--- Dataset excerpts ---
____

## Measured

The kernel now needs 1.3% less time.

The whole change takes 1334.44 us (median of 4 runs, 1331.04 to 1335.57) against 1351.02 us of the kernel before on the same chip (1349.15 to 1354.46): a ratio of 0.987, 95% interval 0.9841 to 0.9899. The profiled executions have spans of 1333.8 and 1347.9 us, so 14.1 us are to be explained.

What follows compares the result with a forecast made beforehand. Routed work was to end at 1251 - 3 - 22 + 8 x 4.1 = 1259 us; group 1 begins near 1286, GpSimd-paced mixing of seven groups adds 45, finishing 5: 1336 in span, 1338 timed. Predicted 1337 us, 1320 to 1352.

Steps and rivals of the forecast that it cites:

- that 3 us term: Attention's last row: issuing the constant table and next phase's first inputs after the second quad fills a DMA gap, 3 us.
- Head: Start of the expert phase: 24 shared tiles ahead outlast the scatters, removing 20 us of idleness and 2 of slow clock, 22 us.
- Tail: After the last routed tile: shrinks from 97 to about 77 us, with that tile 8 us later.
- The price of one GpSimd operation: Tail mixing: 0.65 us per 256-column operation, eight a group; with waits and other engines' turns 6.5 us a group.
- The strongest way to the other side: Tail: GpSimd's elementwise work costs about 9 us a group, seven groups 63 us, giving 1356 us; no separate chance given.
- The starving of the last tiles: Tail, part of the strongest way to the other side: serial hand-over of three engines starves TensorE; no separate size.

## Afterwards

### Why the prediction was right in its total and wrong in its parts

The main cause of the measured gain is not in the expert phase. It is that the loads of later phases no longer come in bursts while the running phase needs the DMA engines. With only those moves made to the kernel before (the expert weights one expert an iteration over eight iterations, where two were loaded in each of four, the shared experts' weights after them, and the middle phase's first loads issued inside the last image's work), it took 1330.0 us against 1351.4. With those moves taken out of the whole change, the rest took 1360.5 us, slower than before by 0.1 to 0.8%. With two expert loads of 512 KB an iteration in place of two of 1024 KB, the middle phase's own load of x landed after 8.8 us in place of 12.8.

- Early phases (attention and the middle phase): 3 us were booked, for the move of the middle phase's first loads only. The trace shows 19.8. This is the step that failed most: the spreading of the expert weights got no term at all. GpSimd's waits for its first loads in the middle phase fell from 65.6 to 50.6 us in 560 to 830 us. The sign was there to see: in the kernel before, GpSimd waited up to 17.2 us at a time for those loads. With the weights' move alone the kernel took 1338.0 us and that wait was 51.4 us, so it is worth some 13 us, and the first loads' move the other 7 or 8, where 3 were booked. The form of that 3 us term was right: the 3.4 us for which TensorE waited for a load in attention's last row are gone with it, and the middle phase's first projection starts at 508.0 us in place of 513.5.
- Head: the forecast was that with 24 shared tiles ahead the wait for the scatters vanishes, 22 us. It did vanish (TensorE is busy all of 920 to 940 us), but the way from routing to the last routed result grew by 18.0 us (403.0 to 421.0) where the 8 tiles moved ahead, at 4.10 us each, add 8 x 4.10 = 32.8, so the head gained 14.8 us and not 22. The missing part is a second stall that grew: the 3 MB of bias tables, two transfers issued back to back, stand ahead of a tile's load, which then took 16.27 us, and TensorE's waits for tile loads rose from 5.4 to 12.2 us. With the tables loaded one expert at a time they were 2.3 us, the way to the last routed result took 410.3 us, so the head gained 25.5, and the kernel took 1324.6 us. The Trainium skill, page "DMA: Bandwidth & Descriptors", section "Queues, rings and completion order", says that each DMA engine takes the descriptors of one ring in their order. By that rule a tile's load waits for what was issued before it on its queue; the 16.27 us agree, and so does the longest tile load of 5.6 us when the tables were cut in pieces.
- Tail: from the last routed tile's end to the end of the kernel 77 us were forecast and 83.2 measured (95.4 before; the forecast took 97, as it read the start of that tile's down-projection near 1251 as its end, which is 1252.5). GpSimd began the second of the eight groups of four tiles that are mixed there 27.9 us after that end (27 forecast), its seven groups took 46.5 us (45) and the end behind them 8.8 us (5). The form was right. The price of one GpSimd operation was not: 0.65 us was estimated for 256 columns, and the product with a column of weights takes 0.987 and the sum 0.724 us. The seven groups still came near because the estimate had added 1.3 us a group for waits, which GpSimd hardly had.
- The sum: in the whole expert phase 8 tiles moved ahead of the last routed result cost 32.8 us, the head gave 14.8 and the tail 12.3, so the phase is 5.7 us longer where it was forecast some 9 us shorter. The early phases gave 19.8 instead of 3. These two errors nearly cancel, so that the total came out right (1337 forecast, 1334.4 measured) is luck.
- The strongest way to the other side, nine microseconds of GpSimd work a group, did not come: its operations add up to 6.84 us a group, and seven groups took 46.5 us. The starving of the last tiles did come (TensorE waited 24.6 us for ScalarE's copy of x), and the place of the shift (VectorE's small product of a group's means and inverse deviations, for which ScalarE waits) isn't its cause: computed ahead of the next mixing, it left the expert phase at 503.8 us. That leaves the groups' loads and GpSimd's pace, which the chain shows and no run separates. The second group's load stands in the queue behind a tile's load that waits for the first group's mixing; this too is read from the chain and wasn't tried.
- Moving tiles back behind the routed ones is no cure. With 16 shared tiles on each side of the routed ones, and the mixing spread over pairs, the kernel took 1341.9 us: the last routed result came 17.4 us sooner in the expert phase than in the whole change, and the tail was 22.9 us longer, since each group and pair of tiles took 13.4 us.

____

--- Exercise ---
Set the whole listing down again so that it matches the original exactly.

--- Result for this task ---
## Measured

The kernel now needs 1.3% less time.

The whole change takes 1334.44 us (median of 4 runs, 1331.04 to 1335.57) against 1351.02 us of the kernel before on the same chip (1349.15 to 1354.46): a ratio of 0.987, 95% interval 0.9841 to 0.9899. The profiled executions have spans of 1333.8 and 1347.9 us, so 14.1 us are to be explained.

What follows compares the result with a forecast made beforehand. Routed work was to end at 1251 - 3 - 22 + 8 x 4.1 = 1259 us; group 1 begins near 1286, GpSimd-paced mixing of seven groups adds 45, finishing 5: 1336 in span, 1338 timed. Predicted 1337 us, 1320 to 1352.

Steps and rivals of the forecast that it cites:

- that 3 us term: Attention's last row: issuing the constant table and next phase's first inputs after the second quad fills a DMA gap, 3 us.
- Head: Start of the expert phase: 24 shared tiles ahead outlast the scatters, removing 20 us of idleness and 2 of slow clock, 22 us.
- Tail: After the last routed tile: shrinks from 97 to about 77 us, with that tile 8 us later.
- The price of one GpSimd operation: Tail mixing: 0.65 us per 256-column operation, eight a group; with waits and other engines' turns 6.5 us a group.
- The strongest way to the other side: Tail: GpSimd's elementwise work costs about 9 us a group, seven groups 63 us, giving 1356 us; no separate chance given.
- The starving of the last tiles: Tail, part of the strongest way to the other side: serial hand-over of three engines starves TensorE; no separate size.

## Afterwards

### Why the prediction was right in its total and wrong in its parts

The main cause of the measured gain is not in the expert phase. It is that the loads of later phases no longer come in bursts while the running phase needs the DMA engines. With only those moves made to the kernel before (the expert weights one expert an iteration over eight iterations, where two were loaded in each of four, the shared experts' weights after them, and the middle phase's first loads issued inside the last image's work), it took 1330.0 us against 1351.4. With those moves taken out of the whole change, the rest took 1360.5 us, slower than before by 0.1 to 0.8%. With two expert loads of 512 KB an iteration in place of two of 1024 KB, the middle phase's own load of x landed after 8.8 us in place of 12.8.

- Early phases (attention and the middle phase): 3 us were booked, for the move of the middle phase's first loads only. The trace shows 19.8. This is the step that failed most: the spreading of the expert weights got no term at all. GpSimd's waits for its first loads in the middle phase fell from 65.6 to 50.6 us in 560 to 830 us. The sign was there to see: in the kernel before, GpSimd waited up to 17.2 us at a time for those loads. With the weights' move alone the kernel took 1338.0 us and that wait was 51.4 us, so it is worth some 13 us, and the first loads' move the other 7 or 8, where 3 were booked. The form of that 3 us term was right: the 3.4 us for which TensorE waited for a load in attention's last row are gone with it, and the middle phase's first projection starts at 508.0 us in place of 513.5.
- Head: the forecast was that with 24 shared tiles ahead the wait for the scatters vanishes, 22 us. It did vanish (TensorE is busy all of 920 to 940 us), but the way from routing to the last routed result grew by 18.0 us (403.0 to 421.0) where the 8 tiles moved ahead, at 4.10 us each, add 8 x 4.10 = 32.8, so the head gained 14.8 us and not 22. The missing part is a second stall that grew: the 3 MB of bias tables, two transfers issued back to back, stand ahead of a tile's load, which then took 16.27 us, and TensorE's waits for tile loads rose from 5.4 to 12.2 us. With the tables loaded one expert at a time they were 2.3 us, the way to the last routed result took 410.3 us, so the head gained 25.5, and the kernel took 1324.6 us. The Trainium skill, page "DMA: Bandwidth & Descriptors", section "Queues, rings and completion order", says that each DMA engine takes the descriptors of one ring in their order. By that rule a tile's load waits for what was issued before it on its queue; the 16.27 us agree, and so does the longest tile load of 5.6 us when the tables were cut in pieces.
- Tail: from the last routed tile's end to the end of the kernel 77 us were forecast and 83.2 measured (95.4 before; the forecast took 97, as it read the start of that tile's down-projection near 1251 as its end, which is 1252.5). GpSimd began the second of the eight groups of four tiles that are mixed there 27.9 us after that end (27 forecast), its seven groups took 46.5 us (45) and the end behind them 8.8 us (5). The form was right. The price of one GpSimd operation was not: 0.65 us was estimated for 256 columns, and the product with a column of weights takes 0.987 and the sum 0.724 us. The seven groups still came near because the estimate had added 1.3 us a group for waits, which GpSimd hardly had.
- The sum: in the whole expert phase 8 tiles moved ahead of the last routed result cost 32.8 us, the head gave 14.8 and the tail 12.3, so the phase is 5.7 us longer where it was forecast some 9 us shorter. The early phases gave 19.8 instead of 3. These two errors nearly cancel, so that the total came out right (1337 forecast, 1334.4 measured) is luck.
- The strongest way to the other side, nine microseconds of GpSimd work a group, did not come: its operations add up to 6.84 us a group, and seven groups took 46.5 us. The starving of the last tiles did come (TensorE waited 24.6 us for ScalarE's copy of x), and the place of the shift (VectorE's small product of a group's means and inverse deviations, for which ScalarE waits) isn't its cause: computed ahead of the next mixing, it left the expert phase at 503.8 us. That leaves the groups' loads and GpSimd's pace, which the chain shows and no run separates. The second group's load stands in the queue behind a tile's load that waits for the first group's mixing; this too is read from the chain and wasn't tried.
- Moving tiles back behind the routed ones is no cure. With 16 shared tiles on each side of the routed ones, and the mixing spread over pairs, the kernel took 1341.9 us: the last routed result came 17.4 us sooner in the expert phase than in the whole change, and the tail was 22.9 us longer, since each group and pair of tiles took 13.4 us.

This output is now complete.